You Chenyu, Dai Weicheng, Liu Fenglin, Min Yifei, Dvornek Nicha C, Li Xiaoxiao, Clifton David A, Staib Lawrence, Duncan James S
IEEE Trans Pattern Anal Mach Intell. 2024 Sep 13;PP. doi: 10.1109/TPAMI.2024.3461321.
Recent studies on contrastive learning have achieved remarkable performance solely by leveraging few labels in the context of medical image segmentation. Existing methods mainly focus on instance discrimination and invariant mapping (i.e., pulling positive samples closer and negative samples apart in the feature space). However, they face three common pitfalls: (1) tailness: medical image data usually follows an implicit long-tail class distribution. Blindly leveraging all pixels in training hence can lead to the data imbalance issues, and cause deteriorated performance; (2) consistency: it remains unclear whether a segmentation model has learned meaningful and yet consistent anatomical features due to the intra-class variations between different anatomical features; and (3) diversity: the intra-slice correlations within the entire dataset have received significantly less attention. This motivates us to seek a principled approach for strategically making use of the dataset itself to discover similar yet distinct samples from different anatomical views. In this paper, we introduce a novel semi-supervised 2D medical image segmentation framework termed Mine yOur owNAnatomy (MONA), and make three contributions. First, prior work argues that every pixel equally matters to the model training; we observe empirically that this alone is unlikely to define meaningful anatomical features, mainly due to lacking the supervision signal. We show two simple solutions towards learning invariances-through the use of stronger data augmentations and nearest neighbors. Second, we construct a set of objectives that encourage the model to be capable of decomposing medical images into a collection of anatomical features in an unsupervised manner. Lastly, we both empirically and theoretically, demonstrate the efficacy of our MONA on three benchmark datasets with different labeled settings, achieving new state-of-the-art under different labeled semi-supervised settings. MONA makes minimal assumptions on domain expertise, and hence constitutes a practical and versatile solution in medical image analysis. We provide the PyTorch-like pseudo-code in supplementary.

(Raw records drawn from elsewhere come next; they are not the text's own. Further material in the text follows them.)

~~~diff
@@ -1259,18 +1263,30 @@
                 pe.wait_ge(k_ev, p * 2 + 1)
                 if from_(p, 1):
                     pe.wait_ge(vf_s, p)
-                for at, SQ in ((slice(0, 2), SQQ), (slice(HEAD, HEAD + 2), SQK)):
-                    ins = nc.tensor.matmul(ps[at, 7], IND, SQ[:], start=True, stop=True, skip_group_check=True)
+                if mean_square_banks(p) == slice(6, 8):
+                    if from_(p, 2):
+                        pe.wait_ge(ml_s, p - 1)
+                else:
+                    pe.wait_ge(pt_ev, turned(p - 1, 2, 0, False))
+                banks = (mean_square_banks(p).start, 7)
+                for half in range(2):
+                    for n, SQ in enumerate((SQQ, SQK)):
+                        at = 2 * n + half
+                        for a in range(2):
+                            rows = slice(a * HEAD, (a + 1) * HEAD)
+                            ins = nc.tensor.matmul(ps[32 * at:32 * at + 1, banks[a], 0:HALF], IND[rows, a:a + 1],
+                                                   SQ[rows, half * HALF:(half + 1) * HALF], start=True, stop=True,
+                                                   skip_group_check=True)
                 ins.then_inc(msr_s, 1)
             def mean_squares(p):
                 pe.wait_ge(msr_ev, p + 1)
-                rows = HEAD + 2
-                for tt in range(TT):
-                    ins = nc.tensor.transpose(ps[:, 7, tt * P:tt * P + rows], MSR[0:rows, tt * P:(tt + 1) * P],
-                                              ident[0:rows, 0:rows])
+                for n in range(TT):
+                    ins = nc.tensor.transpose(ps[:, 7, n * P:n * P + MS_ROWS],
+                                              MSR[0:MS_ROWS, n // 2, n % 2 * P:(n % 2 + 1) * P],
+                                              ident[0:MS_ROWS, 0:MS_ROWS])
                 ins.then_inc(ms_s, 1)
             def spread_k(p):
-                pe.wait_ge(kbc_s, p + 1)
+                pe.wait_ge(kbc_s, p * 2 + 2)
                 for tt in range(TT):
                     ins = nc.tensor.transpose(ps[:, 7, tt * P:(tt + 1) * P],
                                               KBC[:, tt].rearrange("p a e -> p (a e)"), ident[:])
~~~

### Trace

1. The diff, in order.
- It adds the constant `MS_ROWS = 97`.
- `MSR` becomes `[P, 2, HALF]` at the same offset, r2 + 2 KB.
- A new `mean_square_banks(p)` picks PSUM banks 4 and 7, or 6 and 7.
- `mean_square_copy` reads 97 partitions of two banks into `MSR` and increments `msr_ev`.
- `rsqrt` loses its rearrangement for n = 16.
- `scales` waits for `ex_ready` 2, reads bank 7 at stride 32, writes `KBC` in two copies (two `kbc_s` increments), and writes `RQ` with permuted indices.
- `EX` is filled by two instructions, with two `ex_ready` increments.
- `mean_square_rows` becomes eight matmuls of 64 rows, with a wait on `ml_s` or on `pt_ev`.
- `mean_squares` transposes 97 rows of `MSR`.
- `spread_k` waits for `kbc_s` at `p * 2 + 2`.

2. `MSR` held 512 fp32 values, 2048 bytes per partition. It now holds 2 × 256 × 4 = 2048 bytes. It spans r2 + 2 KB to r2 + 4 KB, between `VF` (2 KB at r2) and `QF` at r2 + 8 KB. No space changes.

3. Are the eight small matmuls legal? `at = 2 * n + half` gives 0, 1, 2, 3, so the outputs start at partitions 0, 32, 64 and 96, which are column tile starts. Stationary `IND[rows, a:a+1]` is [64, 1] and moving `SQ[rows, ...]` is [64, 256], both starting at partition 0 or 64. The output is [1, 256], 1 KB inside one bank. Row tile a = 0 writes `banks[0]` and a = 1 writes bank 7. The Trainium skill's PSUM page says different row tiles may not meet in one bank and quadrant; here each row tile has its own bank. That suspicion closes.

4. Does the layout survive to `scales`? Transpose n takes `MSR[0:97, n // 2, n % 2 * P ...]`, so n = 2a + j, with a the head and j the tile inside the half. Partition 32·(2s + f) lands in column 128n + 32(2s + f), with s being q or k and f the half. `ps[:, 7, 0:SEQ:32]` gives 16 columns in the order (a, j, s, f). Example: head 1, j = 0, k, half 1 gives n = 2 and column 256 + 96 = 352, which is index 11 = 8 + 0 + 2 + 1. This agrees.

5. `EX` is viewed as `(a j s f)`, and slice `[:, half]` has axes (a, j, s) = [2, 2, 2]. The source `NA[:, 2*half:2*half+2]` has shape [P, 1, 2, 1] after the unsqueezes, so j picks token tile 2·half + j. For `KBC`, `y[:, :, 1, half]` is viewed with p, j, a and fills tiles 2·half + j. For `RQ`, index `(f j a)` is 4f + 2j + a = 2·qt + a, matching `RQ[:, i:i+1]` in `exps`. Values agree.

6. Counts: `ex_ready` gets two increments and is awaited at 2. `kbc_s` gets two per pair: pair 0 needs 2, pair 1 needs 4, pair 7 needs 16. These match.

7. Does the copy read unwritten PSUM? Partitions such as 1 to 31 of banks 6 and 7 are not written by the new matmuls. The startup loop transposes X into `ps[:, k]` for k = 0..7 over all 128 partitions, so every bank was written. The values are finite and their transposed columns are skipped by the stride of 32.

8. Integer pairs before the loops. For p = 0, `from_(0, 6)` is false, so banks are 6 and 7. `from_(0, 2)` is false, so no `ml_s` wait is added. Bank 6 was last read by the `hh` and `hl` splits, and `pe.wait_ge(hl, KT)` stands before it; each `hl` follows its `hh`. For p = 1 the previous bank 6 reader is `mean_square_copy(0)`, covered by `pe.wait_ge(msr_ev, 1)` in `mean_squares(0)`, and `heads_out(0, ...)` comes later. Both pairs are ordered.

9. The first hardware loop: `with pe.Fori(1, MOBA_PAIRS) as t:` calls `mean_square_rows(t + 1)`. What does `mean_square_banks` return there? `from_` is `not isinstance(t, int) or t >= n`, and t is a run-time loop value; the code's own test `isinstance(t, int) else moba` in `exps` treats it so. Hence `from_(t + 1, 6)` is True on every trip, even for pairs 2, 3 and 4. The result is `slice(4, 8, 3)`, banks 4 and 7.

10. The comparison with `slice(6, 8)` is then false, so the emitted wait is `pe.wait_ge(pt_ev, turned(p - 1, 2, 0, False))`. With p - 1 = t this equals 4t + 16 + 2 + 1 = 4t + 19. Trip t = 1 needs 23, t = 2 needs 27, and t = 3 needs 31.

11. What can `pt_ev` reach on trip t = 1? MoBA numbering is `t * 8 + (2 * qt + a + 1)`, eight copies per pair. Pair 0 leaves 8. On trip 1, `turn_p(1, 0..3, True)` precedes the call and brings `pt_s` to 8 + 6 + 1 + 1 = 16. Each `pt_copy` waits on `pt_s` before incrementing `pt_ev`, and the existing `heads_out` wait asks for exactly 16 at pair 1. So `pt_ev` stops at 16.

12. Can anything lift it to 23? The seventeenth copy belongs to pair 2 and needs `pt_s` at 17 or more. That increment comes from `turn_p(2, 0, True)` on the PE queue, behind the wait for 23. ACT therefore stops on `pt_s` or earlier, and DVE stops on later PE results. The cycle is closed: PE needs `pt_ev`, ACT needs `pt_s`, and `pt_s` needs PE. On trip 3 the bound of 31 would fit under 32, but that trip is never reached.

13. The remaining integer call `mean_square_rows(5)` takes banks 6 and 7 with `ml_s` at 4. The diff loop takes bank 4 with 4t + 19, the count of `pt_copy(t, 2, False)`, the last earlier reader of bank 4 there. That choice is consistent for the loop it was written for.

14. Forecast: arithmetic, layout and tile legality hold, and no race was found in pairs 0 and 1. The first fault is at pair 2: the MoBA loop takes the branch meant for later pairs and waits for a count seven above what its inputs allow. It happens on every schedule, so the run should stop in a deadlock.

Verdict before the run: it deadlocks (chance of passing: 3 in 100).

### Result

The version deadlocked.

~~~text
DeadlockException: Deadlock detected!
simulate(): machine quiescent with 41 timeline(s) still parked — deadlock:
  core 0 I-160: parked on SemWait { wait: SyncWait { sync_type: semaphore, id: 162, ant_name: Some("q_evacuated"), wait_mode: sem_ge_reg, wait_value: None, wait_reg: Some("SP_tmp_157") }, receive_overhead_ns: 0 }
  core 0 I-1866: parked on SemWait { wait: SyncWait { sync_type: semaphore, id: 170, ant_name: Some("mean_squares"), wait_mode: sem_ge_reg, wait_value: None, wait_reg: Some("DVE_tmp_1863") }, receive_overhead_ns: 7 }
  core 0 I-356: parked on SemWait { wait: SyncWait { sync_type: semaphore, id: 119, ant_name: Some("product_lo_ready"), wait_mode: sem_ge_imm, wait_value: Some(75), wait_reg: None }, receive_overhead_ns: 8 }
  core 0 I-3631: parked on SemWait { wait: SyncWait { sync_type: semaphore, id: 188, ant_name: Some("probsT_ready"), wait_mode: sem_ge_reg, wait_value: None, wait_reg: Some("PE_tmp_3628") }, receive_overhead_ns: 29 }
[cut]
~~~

最近关于对比学习的研究仅通过在医学图像分割的背景下利用少量标签就取得了显著的性能。现有方法主要集中在实例判别和不变映射(即在特征空间中将正样本拉近,负样本推开)。然而,它们面临三个常见的陷阱:(1)长尾性:医学图像数据通常遵循隐含的长尾类分布。因此,在训练中盲目利用所有像素会导致数据不平衡问题,并导致性能下降;(2)一致性:由于不同解剖特征之间的类内变化,尚不清楚分割模型是否学习到了有意义且一致的解剖特征;(3)多样性:整个数据集中切片内的相关性受到的关注要少得多。这促使我们寻求一种有原则的方法,策略性地利用数据集本身来从不同的解剖视图中发现相似但不同的样本。在本文中,我们介绍了一种新颖的半监督二维医学图像分割框架,称为挖掘你自己的解剖结构(MONA),并做出了三点贡献。首先,先前的工作认为每个像素对模型训练同样重要;我们通过实验观察到,仅这一点不太可能定义有意义的解剖特征,主要是因为缺乏监督信号。我们展示了两种学习不变性的简单解决方案——通过使用更强的数据增强和最近邻。其次,我们构建了一组目标,鼓励模型能够以无监督的方式将医学图像分解为一组解剖特征。最后,我们通过实验和理论证明了我们的MONA在三个具有不同标注设置的基准数据集上的有效性,在不同的半监督标注设置下达到了新的最优水平。MONA对领域专业知识的假设最少,因此在医学图像分析中构成了一种实用且通用的解决方案。我们在补充材料中提供了类似PyTorch的伪代码。